Internal-only tools and automations touching public or internal (non-personal) data, used by you or your immediate team, with no path to production customer systems.
- — A script that reformats a spreadsheet you own
- — A local prototype to test an idea before pitching it
- — An internal dashboard over public or synthetic data
Anything that touches personal data (PII), or is used beyond your immediate team, or integrates with a system of record or another team's service. Must be registered in the central AI-build inventory and reviewed by engineering or security before others depend on it.
- — A team tool that reads from a shared internal database
- — An automation that processes a list of customer names/emails
- — A workflow other people will start to rely on
Anything that authenticates users or handles credentials, processes payments or moves money, is exposed to external or customer traffic. These must go through the formal SDLC with code review, security sign-off, and a named owning team — they cannot be vibe-coded into production.
- — A customer-facing login or sign-up flow
- — Anything in the payment path
- — Anything exposed to the public internet
Acceptable Use
- Permitted builders: any technical staff (engineers, analysts, technical PMs).
- Sanctioned tools: GitHub Copilot, Cursor, Claude Code. Using non-sanctioned AI coding tools for company work — or on company data — is prohibited.
- Treat AI output as a draft from a fast but unaccountable junior: you own, review, and are responsible for every line you ship.
- SOC 2: AI-built tools that touch in-scope systems must inherit the same access controls, logging, and change management as any other system.
Data Handling
- Public / synthetic data: no restriction.
- Internal data: only in sanctioned tools with enterprise terms; never in a personal account.

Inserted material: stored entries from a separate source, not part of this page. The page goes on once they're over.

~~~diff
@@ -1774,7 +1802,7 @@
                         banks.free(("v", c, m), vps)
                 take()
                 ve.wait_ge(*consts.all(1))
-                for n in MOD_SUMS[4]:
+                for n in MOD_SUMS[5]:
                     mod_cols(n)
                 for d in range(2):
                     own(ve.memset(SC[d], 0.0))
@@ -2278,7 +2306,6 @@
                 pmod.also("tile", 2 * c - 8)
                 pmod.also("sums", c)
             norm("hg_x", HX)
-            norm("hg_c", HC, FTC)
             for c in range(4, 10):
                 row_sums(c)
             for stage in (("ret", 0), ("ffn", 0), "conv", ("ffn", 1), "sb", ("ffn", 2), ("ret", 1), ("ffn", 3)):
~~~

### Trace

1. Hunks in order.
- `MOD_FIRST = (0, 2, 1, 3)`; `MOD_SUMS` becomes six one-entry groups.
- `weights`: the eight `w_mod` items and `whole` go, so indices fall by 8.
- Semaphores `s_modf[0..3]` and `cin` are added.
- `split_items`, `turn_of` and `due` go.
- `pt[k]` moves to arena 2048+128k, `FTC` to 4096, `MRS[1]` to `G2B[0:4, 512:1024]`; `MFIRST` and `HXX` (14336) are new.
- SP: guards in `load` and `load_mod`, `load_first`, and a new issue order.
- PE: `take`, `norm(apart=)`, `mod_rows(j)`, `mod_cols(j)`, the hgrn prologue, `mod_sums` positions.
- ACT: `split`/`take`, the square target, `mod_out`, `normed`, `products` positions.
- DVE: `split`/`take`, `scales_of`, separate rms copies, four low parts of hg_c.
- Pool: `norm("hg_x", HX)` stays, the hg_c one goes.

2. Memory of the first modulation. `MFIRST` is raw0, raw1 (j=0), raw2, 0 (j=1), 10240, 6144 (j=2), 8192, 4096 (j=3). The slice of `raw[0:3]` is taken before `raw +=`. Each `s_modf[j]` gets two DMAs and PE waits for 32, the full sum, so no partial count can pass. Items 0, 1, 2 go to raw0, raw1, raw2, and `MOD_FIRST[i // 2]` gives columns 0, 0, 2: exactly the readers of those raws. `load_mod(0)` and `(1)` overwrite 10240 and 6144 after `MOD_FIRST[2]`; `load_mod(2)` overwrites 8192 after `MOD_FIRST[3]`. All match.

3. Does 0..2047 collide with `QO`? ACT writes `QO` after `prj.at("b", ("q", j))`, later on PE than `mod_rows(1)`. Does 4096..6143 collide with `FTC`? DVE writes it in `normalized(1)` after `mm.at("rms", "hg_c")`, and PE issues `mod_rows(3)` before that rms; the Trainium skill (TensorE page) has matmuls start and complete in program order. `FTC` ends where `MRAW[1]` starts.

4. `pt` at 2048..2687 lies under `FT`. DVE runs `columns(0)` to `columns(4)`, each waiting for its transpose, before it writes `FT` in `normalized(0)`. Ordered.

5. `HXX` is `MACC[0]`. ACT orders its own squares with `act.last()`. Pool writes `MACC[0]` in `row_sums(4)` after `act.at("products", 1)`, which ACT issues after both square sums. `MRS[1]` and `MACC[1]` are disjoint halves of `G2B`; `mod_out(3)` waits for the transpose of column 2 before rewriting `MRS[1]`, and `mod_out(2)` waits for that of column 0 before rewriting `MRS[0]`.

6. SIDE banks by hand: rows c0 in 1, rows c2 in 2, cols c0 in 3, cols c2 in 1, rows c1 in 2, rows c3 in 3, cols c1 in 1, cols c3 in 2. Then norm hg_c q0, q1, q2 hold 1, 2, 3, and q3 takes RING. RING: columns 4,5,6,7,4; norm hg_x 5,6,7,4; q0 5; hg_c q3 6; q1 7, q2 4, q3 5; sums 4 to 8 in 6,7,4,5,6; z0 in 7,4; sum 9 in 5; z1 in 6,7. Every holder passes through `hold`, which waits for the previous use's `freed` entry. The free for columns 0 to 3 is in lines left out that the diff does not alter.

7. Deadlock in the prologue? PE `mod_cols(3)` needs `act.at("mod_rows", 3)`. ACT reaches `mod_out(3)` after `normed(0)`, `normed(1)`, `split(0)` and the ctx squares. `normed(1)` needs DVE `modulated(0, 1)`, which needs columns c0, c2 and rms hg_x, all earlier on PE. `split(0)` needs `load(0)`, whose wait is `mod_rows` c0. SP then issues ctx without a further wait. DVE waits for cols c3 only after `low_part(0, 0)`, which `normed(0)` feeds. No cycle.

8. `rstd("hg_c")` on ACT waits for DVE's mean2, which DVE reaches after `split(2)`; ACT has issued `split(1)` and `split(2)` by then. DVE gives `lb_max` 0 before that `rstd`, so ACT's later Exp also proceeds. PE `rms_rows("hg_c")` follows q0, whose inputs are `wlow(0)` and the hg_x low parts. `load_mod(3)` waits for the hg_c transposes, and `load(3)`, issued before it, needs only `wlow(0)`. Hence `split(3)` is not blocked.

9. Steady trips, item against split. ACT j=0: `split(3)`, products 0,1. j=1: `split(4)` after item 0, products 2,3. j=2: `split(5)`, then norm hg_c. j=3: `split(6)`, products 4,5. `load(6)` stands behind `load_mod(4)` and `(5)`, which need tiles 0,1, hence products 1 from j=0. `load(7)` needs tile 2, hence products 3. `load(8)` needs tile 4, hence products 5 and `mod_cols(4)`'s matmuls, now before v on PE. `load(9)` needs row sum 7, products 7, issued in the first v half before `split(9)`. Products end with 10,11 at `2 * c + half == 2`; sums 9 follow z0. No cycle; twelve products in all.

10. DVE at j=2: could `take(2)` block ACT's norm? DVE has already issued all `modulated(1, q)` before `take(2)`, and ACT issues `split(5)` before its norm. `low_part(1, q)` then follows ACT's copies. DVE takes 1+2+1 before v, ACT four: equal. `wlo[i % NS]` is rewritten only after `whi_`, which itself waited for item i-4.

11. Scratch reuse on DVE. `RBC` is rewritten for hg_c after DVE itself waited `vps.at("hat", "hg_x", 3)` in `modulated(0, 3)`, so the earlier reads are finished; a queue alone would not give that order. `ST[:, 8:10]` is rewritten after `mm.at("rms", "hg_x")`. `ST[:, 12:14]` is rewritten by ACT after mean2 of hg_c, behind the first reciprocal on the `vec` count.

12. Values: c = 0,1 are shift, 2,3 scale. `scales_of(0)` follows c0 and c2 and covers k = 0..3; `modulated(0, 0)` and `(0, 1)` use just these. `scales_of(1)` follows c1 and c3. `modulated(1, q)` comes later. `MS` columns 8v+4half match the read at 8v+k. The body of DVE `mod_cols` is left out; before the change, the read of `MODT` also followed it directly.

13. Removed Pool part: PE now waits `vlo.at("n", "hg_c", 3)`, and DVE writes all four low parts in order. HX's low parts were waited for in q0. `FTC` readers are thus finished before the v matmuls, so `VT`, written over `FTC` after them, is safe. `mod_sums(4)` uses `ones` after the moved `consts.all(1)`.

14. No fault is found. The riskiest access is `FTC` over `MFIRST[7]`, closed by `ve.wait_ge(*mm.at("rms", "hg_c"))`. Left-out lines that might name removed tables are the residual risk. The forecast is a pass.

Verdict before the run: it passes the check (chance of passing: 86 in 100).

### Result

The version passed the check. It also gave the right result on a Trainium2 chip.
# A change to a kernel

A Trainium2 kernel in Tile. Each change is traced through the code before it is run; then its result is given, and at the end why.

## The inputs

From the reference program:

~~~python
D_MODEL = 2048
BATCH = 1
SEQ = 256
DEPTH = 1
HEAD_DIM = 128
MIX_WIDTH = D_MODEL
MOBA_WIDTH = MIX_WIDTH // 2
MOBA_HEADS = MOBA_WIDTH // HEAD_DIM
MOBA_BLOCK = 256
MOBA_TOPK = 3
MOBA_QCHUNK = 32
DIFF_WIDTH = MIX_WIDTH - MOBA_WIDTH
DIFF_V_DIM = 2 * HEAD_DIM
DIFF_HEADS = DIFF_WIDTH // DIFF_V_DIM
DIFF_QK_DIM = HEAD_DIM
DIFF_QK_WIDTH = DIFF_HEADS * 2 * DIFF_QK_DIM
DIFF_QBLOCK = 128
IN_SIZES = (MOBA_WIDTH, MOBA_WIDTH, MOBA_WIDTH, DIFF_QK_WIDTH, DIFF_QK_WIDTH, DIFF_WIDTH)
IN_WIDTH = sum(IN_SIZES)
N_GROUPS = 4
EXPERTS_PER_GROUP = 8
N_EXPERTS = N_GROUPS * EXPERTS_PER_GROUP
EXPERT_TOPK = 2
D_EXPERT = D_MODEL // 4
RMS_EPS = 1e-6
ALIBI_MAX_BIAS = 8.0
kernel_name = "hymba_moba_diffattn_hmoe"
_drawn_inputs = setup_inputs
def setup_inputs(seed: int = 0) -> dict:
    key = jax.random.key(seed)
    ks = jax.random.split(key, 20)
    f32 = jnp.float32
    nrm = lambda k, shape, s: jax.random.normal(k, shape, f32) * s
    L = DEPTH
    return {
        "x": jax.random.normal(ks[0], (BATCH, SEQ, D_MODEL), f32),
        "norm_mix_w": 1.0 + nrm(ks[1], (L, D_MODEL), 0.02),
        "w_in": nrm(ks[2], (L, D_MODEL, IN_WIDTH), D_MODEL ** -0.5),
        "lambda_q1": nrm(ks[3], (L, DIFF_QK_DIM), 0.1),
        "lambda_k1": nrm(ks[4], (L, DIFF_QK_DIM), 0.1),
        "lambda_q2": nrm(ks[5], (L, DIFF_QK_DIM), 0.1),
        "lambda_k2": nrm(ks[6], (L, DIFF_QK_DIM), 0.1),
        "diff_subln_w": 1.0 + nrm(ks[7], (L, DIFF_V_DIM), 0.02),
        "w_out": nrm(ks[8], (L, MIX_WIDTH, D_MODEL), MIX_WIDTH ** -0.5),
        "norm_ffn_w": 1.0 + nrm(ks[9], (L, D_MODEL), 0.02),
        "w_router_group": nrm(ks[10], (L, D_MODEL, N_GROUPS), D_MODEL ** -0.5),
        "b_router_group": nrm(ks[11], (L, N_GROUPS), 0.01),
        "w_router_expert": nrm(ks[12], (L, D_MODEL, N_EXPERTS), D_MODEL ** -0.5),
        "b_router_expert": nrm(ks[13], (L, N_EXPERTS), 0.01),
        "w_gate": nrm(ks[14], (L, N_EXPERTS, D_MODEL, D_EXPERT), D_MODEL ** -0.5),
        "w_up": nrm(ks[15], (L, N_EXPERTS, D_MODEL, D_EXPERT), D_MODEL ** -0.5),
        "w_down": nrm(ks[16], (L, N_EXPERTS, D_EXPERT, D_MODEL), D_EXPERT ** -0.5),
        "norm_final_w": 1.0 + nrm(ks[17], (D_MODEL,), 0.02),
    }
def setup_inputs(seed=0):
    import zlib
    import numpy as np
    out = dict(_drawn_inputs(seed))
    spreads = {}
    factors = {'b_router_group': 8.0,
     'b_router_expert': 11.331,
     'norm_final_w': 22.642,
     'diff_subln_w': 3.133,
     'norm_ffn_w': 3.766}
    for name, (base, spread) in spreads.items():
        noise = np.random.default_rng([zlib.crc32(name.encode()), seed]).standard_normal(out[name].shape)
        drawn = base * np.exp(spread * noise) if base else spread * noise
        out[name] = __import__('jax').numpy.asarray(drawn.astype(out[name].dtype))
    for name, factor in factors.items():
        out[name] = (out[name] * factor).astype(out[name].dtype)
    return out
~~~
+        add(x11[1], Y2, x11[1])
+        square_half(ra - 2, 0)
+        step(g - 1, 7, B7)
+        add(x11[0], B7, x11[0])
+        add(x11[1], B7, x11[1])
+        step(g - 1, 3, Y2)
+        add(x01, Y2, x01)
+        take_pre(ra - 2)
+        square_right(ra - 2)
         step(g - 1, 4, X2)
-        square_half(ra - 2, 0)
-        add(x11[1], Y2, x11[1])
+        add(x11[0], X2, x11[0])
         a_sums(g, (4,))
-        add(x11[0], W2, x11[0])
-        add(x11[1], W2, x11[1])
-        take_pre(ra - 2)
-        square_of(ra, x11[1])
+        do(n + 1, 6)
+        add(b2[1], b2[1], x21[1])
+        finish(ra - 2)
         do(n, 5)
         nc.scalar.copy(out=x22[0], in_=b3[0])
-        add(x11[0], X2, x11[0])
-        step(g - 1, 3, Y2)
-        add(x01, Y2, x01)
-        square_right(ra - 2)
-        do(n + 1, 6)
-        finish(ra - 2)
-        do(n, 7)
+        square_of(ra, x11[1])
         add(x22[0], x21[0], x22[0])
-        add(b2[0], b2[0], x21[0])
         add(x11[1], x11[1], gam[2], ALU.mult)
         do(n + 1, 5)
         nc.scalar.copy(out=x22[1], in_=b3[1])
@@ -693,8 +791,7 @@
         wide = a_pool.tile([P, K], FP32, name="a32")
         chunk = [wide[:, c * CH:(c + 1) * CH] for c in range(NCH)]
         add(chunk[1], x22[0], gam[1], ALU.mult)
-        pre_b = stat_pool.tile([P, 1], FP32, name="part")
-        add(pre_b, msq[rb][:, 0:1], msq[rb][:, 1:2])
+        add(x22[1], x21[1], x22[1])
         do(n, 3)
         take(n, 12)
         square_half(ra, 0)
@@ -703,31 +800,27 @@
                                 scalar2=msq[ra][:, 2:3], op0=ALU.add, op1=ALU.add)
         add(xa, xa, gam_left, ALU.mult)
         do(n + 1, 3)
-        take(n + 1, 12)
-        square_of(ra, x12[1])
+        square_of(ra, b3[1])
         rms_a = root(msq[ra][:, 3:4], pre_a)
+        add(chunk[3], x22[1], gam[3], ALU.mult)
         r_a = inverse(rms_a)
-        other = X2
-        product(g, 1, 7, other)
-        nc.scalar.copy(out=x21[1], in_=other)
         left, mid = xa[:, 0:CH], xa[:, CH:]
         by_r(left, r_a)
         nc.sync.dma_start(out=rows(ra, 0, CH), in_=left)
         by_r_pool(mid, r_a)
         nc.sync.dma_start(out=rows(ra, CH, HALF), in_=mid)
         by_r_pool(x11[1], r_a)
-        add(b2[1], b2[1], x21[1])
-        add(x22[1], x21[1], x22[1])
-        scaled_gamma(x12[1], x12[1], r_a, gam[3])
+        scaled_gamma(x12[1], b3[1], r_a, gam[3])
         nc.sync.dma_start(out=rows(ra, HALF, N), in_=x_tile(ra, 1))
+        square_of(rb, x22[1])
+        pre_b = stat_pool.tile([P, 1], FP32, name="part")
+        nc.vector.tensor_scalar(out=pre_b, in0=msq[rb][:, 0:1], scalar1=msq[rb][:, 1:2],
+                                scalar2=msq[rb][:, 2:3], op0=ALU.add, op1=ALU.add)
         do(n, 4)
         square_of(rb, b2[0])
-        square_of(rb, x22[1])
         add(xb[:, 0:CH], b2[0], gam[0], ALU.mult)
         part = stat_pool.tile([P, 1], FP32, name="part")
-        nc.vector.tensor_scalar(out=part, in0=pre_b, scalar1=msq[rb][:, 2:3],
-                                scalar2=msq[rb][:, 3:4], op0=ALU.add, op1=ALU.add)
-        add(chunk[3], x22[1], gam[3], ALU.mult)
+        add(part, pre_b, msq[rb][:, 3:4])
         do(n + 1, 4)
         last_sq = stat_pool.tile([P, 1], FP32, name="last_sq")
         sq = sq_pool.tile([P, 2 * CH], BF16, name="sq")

- PII: minimise, never paste raw identifiers into prompts, and prefer tokenised or sample data when building.
Intake & Registration
- Open with a 30-day amnesty: anyone may register an existing AI-built tool with no penalty. Tools found unregistered after the window are removed.
- Register any yellow-zone tool before others depend on it: name, purpose, owner, data touched, and build tool.
- Registration takes minutes and is a one-page form — the goal is visibility, not friction.
- Stand up a minimal review gate (one reviewer + a security checklist) for anything leaving the green zone.
Ownership & Maintenance
- Every tool beyond the green zone has a single named owner accountable for its behaviour and upkeep.
- Tools whose owner leaves or goes unmaintained are decommissioned within 60 days unless re-adopted.
- When a tool graduates from experiment to dependency, it gets a real home (repo, CI, on-call) or it gets retired.